A fotografia granulada, combinada à tendência de alocar suas histórias no passado, confere aos filmes de Paul Thomas Anderson um ar de coisa vintage, se não francamente antiga. Ele certamente não se incomodaria em ser confundido como contemporâneo do jovem Martin Scorsese ou de Stanley Kubrick, para mencionar apenas dois de seus ídolos e claras influências. Suas histórias são contadas através de personagens desesperados, disfuncionais, traumatizados, arrependidos. Não é o que se possa chamar de cinema das multidões, mas, aos poucos, a resistência do público vem diminuindo.
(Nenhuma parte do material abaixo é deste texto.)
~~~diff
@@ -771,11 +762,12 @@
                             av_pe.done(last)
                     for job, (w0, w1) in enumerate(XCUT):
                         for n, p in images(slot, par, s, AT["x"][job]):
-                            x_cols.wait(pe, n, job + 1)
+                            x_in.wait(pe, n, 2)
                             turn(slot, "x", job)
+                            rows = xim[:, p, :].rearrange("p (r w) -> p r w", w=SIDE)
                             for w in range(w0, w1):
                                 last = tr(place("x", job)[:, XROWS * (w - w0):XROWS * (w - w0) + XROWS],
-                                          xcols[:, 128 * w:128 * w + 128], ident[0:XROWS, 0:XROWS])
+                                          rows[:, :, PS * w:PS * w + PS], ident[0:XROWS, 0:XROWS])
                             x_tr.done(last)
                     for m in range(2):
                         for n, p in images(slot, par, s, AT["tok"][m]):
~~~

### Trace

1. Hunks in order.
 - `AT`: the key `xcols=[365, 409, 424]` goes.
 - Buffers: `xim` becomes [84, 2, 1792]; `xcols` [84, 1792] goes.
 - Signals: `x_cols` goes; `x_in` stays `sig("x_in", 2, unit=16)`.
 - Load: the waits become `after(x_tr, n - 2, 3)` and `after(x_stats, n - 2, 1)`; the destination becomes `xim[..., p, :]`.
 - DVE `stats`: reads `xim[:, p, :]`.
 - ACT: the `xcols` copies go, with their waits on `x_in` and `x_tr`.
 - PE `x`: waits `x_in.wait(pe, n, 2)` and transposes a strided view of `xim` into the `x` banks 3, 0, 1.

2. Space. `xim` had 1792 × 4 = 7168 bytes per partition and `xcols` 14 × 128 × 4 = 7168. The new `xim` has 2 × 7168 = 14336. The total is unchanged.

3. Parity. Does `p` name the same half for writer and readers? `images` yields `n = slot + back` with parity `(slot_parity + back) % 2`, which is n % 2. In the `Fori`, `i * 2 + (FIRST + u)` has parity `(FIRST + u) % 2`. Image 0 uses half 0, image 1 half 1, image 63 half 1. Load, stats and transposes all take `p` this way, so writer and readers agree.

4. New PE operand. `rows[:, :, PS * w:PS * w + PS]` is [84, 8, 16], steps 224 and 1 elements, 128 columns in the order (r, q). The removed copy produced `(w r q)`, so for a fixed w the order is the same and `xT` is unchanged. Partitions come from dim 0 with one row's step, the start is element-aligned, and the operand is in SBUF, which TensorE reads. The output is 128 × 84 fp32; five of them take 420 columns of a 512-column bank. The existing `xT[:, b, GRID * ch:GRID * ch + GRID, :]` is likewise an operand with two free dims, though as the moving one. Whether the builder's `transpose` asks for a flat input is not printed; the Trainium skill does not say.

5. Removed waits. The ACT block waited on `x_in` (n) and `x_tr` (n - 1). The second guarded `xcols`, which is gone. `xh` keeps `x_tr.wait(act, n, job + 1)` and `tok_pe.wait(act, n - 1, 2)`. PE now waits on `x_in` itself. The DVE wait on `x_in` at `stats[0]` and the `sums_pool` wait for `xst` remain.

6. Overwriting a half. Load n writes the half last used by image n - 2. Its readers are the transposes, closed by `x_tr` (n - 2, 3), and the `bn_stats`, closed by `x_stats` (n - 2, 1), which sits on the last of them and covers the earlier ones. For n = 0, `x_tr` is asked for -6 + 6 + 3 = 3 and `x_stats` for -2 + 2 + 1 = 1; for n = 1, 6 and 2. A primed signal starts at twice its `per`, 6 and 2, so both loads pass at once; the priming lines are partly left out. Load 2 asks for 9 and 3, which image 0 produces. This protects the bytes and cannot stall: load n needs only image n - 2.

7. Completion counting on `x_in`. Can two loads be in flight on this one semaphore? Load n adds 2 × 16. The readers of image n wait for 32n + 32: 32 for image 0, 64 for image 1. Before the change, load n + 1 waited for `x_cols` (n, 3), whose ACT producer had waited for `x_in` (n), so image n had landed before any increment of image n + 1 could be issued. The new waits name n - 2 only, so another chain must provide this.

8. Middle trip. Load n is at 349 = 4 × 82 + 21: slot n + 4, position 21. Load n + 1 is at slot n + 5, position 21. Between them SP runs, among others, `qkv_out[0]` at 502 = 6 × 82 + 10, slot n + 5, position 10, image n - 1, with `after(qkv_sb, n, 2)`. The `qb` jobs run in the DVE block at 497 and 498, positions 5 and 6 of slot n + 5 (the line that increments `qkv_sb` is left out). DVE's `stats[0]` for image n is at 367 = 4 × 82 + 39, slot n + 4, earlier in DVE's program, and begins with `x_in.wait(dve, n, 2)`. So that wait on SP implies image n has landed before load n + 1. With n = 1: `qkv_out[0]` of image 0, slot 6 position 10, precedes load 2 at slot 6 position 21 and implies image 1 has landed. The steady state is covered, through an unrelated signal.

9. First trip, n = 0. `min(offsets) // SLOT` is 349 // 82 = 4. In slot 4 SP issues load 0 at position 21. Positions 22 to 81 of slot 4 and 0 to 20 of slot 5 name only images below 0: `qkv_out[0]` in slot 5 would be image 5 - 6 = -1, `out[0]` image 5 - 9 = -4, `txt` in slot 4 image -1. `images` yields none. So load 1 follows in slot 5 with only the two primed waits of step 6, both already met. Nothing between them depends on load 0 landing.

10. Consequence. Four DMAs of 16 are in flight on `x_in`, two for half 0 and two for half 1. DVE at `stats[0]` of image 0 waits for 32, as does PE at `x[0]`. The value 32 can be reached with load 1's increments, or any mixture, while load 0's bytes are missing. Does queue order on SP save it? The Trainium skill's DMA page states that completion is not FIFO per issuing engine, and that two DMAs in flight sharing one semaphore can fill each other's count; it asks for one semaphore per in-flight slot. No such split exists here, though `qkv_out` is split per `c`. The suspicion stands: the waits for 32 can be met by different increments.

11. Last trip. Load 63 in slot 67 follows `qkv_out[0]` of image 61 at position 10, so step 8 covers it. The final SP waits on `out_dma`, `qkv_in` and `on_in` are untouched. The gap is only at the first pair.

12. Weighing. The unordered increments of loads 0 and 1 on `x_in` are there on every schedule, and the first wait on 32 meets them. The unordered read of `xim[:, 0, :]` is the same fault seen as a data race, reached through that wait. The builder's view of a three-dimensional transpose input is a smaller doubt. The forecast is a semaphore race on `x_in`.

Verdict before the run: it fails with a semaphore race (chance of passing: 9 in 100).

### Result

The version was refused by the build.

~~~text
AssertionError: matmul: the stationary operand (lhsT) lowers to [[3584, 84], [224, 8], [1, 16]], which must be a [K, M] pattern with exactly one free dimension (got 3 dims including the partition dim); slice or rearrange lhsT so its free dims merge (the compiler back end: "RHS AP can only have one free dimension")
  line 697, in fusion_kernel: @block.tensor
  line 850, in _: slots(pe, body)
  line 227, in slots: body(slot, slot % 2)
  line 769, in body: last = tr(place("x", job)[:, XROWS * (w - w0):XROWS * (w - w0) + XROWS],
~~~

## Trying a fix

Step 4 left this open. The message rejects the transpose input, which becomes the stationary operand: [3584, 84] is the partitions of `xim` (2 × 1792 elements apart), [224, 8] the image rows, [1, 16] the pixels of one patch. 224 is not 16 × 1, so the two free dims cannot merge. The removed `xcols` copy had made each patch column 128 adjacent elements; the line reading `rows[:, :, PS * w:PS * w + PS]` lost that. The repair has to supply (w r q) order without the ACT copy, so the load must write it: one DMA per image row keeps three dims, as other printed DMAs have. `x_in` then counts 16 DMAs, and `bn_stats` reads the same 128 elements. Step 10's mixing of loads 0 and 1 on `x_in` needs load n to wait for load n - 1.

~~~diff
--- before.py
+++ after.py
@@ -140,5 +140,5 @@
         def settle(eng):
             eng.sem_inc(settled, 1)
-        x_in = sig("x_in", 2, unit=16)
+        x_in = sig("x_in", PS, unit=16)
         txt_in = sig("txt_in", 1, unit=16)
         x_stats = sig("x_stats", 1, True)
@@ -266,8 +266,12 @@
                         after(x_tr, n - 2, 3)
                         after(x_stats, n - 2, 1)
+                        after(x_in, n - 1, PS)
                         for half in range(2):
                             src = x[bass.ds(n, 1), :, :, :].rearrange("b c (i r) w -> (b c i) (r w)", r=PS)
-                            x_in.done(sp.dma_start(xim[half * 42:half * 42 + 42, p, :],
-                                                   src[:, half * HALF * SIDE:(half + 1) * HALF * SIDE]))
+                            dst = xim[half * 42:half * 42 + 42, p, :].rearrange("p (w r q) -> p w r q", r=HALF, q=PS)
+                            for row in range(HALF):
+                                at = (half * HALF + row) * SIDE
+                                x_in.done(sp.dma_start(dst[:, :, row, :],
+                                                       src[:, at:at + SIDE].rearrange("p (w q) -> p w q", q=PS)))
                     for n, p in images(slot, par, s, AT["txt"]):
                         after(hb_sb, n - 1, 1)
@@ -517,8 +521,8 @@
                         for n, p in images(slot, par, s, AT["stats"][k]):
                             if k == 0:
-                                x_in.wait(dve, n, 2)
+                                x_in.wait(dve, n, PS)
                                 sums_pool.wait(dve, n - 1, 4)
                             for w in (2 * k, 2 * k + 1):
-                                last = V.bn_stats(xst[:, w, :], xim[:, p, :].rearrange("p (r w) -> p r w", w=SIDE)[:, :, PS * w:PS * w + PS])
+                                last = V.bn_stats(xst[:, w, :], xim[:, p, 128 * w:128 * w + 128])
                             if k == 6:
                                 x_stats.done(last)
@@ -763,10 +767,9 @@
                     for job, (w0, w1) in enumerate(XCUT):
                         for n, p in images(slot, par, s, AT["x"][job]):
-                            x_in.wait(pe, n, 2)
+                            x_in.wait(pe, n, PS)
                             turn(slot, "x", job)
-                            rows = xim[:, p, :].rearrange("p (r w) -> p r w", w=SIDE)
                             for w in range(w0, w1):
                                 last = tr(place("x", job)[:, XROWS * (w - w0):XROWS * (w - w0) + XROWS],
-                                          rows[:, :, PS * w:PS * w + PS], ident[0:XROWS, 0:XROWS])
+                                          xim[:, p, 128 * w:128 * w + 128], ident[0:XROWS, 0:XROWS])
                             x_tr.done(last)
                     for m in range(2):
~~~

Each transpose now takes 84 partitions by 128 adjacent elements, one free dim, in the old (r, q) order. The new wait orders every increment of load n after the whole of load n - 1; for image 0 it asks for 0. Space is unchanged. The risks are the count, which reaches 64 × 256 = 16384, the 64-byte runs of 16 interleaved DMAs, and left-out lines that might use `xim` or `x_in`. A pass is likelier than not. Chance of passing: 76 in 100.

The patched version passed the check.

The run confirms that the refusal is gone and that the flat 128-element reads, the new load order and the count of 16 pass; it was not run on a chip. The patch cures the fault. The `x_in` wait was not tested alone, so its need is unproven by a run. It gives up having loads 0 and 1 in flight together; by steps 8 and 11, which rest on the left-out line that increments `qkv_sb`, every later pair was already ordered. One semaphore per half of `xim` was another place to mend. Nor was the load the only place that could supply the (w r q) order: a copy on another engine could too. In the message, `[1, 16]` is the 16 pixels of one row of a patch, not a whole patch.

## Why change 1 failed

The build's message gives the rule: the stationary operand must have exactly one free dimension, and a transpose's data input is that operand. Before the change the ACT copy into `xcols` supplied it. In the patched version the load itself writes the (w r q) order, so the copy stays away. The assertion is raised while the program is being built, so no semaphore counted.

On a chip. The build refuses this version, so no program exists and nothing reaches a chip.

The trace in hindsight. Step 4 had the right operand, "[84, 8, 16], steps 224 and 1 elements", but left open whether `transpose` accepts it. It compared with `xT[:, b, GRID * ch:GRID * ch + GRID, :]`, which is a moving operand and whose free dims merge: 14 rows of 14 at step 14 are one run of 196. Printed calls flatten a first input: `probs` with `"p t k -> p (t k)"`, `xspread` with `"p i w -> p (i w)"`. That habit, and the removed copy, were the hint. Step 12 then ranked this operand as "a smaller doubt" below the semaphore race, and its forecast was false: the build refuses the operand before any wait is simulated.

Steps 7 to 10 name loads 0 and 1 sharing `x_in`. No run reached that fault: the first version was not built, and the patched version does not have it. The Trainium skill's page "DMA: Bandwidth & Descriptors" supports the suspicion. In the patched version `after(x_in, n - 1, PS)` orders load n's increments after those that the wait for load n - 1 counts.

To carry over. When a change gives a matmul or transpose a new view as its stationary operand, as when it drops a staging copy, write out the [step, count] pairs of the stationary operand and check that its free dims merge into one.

O primeiro de seus filmes que assisti foi talvez o mais difícil deles, Magnólia (1999), com suas tramas entrelaçadas e o final mais intrigante daquele fim de século, muito discutido e pouco assistido de fato. Era apenas seu terceiro filme e, dois anos antes, ele já havia dado à luz uma pequena obra-prima, Boogie Nights. Desde então, o homem enfileirou filmes com roteiros que privilegiam a inteligência do espectador, direção estilizada, visual impecável e atuações soberbas. É dele, por exemplo, o filme chamado, em diversas listas, de melhor do século 21 (e eu concordo), o monumental Sangue Negro (2007). É raro que um filme de Paul Thomas Anderson não seja lembrado nas indicações ao Oscar.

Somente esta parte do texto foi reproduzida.